Since then, the show has evolved. Although they usually follow a few lines as a base, they do not work with a script. “The dynamics of the show is a lot of improvisation and what comes out at that moment, that’s why everything is so stupid, there is a good part that we are laughing at what we do and we don’t know if the rest is funny. Since we don’t have a script, since we’re not professionals at this, the drawings always change. And if the drawing changes, the whole dynamic changes”, explains Montt.
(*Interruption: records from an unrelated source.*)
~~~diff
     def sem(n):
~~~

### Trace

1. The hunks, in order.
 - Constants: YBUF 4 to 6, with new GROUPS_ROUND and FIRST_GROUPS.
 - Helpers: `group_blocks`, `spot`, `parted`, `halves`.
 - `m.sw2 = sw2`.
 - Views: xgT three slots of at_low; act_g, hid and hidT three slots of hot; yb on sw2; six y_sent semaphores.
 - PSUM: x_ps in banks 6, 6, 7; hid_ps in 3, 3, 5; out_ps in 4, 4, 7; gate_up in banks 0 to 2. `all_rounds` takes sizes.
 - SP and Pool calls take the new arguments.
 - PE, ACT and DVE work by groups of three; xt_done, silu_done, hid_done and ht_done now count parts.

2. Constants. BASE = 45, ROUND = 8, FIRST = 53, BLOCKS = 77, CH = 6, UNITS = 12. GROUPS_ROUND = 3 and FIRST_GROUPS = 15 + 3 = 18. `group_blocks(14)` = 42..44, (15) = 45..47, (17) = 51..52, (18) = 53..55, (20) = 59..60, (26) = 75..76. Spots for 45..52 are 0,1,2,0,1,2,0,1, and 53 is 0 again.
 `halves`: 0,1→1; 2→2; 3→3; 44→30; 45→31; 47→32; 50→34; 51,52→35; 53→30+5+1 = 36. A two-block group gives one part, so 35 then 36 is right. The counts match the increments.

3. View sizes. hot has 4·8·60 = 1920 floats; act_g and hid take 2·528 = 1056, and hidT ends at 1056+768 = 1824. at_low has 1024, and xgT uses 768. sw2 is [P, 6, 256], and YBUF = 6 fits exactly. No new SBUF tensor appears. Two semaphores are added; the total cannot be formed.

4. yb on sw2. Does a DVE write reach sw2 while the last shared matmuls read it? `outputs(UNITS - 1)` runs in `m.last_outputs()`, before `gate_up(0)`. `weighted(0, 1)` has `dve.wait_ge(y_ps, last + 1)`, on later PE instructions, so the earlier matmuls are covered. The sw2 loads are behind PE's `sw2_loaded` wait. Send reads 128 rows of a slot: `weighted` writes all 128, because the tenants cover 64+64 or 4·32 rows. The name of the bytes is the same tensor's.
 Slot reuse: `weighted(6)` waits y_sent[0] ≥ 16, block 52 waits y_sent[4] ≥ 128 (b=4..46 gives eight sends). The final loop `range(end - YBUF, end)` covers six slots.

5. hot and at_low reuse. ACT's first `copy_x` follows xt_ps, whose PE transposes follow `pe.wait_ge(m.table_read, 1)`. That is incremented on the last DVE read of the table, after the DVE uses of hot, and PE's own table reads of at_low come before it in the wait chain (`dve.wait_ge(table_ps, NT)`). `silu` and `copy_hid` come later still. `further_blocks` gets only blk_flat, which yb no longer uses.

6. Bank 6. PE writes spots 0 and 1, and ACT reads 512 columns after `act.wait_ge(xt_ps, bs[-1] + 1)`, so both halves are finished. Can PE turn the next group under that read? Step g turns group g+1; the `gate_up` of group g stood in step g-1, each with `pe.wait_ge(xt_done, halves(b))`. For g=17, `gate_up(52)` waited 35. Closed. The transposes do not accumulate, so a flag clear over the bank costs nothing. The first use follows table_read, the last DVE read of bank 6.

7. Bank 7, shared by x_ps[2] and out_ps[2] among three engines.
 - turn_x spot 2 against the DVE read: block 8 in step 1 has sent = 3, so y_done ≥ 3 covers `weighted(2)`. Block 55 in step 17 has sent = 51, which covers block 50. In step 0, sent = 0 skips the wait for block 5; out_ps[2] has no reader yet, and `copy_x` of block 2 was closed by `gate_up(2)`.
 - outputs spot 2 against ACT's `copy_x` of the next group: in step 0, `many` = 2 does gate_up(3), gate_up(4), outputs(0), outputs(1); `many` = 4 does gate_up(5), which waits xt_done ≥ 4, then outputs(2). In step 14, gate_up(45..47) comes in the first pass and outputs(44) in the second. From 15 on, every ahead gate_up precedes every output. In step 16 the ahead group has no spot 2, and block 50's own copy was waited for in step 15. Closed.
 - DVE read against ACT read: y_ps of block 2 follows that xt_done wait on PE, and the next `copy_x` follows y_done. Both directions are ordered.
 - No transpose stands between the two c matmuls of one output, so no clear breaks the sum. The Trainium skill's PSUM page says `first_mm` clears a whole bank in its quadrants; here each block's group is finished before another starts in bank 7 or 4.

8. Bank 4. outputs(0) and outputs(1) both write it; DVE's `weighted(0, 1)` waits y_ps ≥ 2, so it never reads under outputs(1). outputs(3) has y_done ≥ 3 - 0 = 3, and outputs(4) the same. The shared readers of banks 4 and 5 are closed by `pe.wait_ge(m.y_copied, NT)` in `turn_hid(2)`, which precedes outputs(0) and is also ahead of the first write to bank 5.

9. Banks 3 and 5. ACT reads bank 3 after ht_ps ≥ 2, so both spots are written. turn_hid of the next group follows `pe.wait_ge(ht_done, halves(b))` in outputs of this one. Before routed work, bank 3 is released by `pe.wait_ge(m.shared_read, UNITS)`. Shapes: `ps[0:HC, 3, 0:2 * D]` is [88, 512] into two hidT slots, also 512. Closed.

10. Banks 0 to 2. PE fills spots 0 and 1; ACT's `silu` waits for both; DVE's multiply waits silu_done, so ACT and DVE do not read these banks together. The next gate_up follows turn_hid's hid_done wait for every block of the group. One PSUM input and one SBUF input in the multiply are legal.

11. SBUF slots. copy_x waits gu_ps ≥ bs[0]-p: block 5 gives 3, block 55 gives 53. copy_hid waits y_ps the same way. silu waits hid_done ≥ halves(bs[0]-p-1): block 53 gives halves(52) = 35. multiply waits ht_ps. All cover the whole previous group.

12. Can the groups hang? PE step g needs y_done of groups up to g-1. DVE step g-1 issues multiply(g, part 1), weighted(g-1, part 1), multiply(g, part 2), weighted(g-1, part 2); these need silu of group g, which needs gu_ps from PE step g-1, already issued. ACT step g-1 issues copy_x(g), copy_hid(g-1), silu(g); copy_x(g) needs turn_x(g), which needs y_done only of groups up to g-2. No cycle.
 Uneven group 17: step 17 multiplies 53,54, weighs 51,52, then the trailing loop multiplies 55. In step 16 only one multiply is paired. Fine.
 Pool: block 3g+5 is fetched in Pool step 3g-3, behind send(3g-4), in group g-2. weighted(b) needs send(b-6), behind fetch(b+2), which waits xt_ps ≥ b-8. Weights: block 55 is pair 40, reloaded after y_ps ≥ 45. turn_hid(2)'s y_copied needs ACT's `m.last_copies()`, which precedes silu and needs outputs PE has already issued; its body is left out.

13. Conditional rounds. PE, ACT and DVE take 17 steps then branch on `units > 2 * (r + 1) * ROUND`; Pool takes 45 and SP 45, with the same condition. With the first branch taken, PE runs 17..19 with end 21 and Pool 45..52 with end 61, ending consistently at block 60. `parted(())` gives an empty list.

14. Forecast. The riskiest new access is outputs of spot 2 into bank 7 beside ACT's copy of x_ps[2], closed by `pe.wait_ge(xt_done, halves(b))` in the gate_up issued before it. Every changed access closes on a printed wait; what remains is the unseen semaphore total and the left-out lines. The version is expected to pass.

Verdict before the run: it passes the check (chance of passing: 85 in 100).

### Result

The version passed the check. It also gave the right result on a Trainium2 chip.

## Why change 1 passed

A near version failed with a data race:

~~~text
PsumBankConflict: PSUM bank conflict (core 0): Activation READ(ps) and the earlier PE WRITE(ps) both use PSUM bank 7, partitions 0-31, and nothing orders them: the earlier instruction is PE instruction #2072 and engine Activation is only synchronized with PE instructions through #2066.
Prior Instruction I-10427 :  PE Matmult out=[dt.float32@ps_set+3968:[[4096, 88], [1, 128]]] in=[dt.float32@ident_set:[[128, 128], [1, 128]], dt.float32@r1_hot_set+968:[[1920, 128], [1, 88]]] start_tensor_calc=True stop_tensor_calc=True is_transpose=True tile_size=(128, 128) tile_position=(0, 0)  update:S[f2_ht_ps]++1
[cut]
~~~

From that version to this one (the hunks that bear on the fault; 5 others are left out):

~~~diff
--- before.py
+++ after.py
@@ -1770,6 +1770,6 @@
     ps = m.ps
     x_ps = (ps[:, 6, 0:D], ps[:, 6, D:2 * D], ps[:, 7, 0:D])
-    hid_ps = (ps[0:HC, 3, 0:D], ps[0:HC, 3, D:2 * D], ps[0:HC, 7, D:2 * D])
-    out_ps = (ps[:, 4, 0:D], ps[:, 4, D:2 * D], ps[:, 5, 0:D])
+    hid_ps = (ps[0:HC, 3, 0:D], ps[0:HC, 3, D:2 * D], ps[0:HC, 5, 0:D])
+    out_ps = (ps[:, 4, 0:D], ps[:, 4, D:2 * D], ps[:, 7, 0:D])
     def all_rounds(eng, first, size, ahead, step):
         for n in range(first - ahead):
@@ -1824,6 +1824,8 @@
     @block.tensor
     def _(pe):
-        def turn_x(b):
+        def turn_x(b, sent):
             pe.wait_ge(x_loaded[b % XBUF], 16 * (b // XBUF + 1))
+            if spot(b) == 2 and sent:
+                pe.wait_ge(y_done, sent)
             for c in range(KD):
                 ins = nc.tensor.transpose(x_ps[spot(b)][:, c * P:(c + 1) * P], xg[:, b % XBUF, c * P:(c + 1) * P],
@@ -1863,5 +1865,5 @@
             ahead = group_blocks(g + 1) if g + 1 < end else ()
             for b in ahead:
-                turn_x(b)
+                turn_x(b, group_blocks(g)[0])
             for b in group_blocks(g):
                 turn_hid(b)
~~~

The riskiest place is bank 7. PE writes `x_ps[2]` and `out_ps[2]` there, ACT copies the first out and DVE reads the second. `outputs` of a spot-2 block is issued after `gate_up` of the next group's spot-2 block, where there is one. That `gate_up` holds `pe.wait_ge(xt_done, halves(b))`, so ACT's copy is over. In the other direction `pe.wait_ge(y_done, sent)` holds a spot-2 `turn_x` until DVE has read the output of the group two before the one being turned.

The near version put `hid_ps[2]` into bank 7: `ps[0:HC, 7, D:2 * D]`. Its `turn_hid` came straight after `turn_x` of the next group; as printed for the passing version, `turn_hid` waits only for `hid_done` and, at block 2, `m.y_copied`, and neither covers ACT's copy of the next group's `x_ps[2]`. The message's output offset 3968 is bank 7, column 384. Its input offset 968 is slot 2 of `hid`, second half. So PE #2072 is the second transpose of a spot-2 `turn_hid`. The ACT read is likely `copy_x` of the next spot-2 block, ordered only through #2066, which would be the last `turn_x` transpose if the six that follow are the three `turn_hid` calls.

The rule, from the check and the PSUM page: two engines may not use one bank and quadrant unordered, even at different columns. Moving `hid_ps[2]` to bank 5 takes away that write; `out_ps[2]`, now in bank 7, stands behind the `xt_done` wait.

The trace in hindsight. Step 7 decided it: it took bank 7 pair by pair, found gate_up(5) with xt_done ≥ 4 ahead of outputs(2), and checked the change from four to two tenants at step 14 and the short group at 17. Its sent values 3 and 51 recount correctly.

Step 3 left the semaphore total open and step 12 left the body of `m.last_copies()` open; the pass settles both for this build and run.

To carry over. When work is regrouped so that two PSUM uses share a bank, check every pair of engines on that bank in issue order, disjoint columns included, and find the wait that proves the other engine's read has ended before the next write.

They never rehearse together. Sometimes what the other is going to do is a surprise. Although there are some monologues that do repeat: those are polished over time and performances. They start out simple and expand on it, adding nuance, squeezing the anecdotes until they get all they can out of them. During the pandemic, like the rest of the world, they had to stop. But they wanted to continue doing comedy. “That’s when you need it the most. It is like an escape valve”, says Liniers. Then they started recording life is amazinga podcast in which they talk about any topic, like two friends who haven’t seen each other in a long time and meet for lunch.
At a given moment of Stand Up Illustrated, Montt talks about Will Smith’s slap in the face of Chris Rock at the last Oscars and the recent attack on comedian Dave Chapelle in the middle of a monologue. She has opened the great debate that has haunted comedy in recent years: the limits of humor. “I ask that if someone is offended by a joke, they hit Liniers,” Montt laughs.
“Anything goes in humor?”
“Just like in the movies or the theater.” There are people who take humor as aggression. I don’t want to make racist jokes, but I can talk about race. With black humor you can’t stay with the first reading, normally what you say is the opposite of what you mean. Context is everything,” says Liniers.
And there are people who think that the bullying it’s humor,” Montt points out.
For them, art is like a “tangle” that must be unraveled. With many layers, something you have to think twice, not to stay with the first interpretation. A couple of months ago, Mont drew a vignette in which a brain tells a clitoris: “You feel like the star, but I do a lot of the work, you know?”. Someone took offense and replied that he, as a man, could not draw a clitoris. “There is a big problem with the obsession millennial to silence speeches”, considers Montt. Liniers agrees with him: “It is a generation that is understanding that art is making autobiography. And no”. Art is fusion, like cooking, they defend: it drinks from a thousand sources, from a thousand cultures, and that is how it is enriched.
The show is ending. Liniers stands up, tells the last anecdote and farewell, hugs Montt while the Rolling Stones play. You can’t always get what you want. The next day, tired, they will do this interview, they will pose putting faces to the photographer, they will eat with some personalities of the city, they will sign books, they will rest. Mexico City awaits you: fire, art and chemistry.